Boutou fait de grands et rapides progrès, commence à écrire calcule en français aussi bien qu’en malgache. Comme je résiste rarement au désir qu’il m’exprime dans ma langue, il sait mettre gentiment ma faiblesse à profit ; cela lui vaut des billes, des balles, des gâteaux de riz et des oranges. Monpera Bauzac, pourtant plus sévère que moi, s’est montré, lors du dernier examen, très satisfait de son catéchumène. L’écolier de la troisième classe a glorieusement passé dans la seconde, au milieu de grands garçons.
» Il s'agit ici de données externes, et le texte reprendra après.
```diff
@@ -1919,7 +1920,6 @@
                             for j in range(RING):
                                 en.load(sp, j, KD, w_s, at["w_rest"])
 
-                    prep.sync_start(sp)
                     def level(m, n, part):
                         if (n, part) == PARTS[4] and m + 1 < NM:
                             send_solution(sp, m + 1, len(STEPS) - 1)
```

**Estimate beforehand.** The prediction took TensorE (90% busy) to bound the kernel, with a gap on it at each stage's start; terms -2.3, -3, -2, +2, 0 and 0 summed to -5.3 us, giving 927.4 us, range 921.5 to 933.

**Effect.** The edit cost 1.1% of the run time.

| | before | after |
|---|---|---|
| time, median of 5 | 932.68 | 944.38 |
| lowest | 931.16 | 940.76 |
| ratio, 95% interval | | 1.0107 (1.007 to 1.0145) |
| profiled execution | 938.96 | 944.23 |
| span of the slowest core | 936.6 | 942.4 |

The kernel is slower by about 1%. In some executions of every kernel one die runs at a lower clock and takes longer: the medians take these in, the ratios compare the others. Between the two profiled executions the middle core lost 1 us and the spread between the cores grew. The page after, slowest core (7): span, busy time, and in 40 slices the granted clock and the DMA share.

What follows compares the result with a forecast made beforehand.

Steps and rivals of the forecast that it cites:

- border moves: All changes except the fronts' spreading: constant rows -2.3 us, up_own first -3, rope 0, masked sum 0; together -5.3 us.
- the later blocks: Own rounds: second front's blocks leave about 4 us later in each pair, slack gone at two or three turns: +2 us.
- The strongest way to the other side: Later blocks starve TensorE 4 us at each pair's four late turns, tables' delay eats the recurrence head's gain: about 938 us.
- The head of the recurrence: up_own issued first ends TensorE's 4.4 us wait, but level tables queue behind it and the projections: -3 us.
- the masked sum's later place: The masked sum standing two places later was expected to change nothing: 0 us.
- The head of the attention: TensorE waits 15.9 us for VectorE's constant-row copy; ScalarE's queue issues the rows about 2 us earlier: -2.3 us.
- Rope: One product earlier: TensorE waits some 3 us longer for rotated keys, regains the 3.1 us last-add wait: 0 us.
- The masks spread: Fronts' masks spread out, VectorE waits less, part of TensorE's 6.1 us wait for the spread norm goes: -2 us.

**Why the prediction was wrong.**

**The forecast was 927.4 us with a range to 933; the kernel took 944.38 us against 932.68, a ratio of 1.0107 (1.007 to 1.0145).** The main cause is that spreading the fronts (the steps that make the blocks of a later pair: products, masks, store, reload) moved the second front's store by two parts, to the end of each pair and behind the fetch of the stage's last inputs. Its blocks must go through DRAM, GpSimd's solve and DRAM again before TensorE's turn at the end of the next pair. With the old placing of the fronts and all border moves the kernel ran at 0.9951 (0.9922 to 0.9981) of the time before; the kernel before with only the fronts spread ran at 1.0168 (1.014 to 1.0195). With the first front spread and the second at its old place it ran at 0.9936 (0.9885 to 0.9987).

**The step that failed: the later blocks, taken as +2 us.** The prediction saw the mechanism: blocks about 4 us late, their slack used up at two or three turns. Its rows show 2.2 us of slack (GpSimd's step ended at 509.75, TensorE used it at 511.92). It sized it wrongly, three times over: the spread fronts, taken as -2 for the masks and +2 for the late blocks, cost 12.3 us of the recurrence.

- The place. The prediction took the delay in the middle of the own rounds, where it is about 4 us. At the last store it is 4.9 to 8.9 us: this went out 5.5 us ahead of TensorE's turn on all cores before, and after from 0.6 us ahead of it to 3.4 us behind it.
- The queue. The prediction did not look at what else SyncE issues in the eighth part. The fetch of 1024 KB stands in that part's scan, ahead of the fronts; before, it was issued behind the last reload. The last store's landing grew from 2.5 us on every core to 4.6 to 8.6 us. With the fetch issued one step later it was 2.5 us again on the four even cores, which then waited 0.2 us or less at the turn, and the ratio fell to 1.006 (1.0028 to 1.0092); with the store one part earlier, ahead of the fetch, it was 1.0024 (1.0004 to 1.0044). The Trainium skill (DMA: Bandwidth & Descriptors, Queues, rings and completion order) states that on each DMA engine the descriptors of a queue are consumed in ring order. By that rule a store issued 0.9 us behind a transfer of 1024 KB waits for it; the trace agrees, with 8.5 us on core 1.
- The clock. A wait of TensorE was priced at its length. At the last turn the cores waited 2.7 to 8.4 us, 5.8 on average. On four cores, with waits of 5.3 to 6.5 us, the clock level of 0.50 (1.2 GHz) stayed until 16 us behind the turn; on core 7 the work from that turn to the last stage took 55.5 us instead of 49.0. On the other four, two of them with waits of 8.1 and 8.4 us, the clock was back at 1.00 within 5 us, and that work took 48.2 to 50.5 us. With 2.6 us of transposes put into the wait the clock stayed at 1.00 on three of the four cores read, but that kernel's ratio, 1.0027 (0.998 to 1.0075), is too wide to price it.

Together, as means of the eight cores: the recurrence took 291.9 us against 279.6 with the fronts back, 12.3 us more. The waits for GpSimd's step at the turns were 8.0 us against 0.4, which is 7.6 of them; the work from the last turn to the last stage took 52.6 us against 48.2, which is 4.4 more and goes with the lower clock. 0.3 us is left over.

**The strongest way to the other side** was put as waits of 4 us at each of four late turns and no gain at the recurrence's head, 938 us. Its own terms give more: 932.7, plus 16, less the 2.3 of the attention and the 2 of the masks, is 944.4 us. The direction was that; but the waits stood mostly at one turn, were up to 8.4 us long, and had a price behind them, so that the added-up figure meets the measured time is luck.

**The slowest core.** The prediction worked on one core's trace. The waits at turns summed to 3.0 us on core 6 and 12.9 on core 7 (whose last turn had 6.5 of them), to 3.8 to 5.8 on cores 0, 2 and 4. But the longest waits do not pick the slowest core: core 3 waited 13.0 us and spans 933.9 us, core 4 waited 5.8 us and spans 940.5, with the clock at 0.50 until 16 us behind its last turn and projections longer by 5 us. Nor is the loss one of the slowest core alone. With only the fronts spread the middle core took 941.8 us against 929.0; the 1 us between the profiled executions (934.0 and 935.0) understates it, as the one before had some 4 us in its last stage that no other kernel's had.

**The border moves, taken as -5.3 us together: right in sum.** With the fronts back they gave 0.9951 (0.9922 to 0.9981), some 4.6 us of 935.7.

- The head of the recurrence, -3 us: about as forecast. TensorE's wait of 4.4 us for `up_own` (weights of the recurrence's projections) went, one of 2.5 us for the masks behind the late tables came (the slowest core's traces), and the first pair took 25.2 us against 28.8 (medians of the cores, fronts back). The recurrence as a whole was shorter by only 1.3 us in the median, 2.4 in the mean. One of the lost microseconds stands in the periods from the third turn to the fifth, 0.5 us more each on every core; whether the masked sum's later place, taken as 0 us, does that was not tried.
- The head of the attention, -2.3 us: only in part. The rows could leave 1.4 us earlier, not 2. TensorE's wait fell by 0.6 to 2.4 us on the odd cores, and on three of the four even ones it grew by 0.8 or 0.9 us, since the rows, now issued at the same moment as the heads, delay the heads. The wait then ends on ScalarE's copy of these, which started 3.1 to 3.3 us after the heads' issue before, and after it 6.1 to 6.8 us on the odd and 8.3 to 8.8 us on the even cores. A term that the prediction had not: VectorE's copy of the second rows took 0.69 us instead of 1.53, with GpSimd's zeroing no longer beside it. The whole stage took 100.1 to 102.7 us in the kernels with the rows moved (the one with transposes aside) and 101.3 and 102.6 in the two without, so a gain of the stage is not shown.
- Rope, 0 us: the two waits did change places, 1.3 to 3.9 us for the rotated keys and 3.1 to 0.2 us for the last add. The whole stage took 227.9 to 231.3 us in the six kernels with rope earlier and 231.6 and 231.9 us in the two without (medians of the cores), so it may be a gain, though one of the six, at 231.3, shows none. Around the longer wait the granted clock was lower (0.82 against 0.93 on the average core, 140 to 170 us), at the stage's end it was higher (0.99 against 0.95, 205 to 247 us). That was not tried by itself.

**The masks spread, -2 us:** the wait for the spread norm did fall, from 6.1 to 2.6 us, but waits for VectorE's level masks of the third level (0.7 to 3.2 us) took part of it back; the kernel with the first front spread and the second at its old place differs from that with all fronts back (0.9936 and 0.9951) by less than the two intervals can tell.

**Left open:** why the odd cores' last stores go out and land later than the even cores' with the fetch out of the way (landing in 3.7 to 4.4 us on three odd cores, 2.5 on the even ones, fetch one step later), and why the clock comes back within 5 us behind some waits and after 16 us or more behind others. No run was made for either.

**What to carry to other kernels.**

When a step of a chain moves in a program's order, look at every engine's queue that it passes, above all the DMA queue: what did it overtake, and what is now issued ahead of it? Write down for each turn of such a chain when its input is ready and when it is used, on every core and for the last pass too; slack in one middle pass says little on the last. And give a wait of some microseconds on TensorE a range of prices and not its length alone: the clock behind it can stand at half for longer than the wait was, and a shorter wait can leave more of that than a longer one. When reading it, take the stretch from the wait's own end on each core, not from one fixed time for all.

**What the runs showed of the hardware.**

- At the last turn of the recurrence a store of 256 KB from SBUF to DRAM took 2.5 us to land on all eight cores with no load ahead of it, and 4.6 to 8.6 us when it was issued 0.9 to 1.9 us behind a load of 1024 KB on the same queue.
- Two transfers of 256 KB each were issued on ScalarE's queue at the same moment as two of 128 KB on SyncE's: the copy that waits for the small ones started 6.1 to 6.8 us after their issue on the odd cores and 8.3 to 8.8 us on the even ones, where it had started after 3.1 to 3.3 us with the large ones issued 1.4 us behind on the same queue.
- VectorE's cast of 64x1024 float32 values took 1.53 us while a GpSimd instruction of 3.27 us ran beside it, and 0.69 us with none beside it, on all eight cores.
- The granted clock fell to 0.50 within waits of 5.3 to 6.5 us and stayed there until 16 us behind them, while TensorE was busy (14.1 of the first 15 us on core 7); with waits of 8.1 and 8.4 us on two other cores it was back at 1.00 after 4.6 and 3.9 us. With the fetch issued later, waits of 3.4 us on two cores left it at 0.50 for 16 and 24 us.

Son nouveau maître, ancien élève du collège d’Ambouhipou, se nomme Pierre Rakoutoumalala... ce Hova matin brigue ma faveur et mes subsides... Voilà pourquoi, dans l’intention de me ménager des surprises, il enrichit de mots nouveaux le vocabulaire français de mon fils adoptif... Je forme néanmoins le projet d’enlever l’enfant à cette sollicitude intéressée, et je préfère à ce pédagogue indigène mes compatriotes, les Frères de la Doctrine chrétienne...

Boutou ne partage pas mon sentiment : l’école des Frères est éloignée de ma maison... le régime de l’internat est bien dur...

— Vous êtes mon père et ma mère, et ferez de moi tout ce qu’il vous plaira. Mais si je vais à la classe qui dort, je serai triste et pleurerai beaucoup de ne plus voir mon vazaha chaque jour.

— Je quitterai prochainement ton pays, mon enfant; tu dois t’accoutumer à ne plus me voir.

— Jamais je ne m’y accoutumerai... Quand il n’y aura plus de vazaha, il n’y aura plus de Boutou.

— As-tu donc envie de me suivre de l’autre côté de la mer?

— Je voudrais aller partout où vous irez... Je n’ai pas peur de la mer. Il y a, sur le bateau, des cuisines où le riz bout, des salles où l’on mange, des lits où l’on dort... Mais pour gagner Tamatave, il faut marcher sept jours à l’Est, puis au Nord, et je suis trop petit, je ne pourrais pas vous suivre...

— Je te mettrais dans un panier, je te donnerais deux porteurs.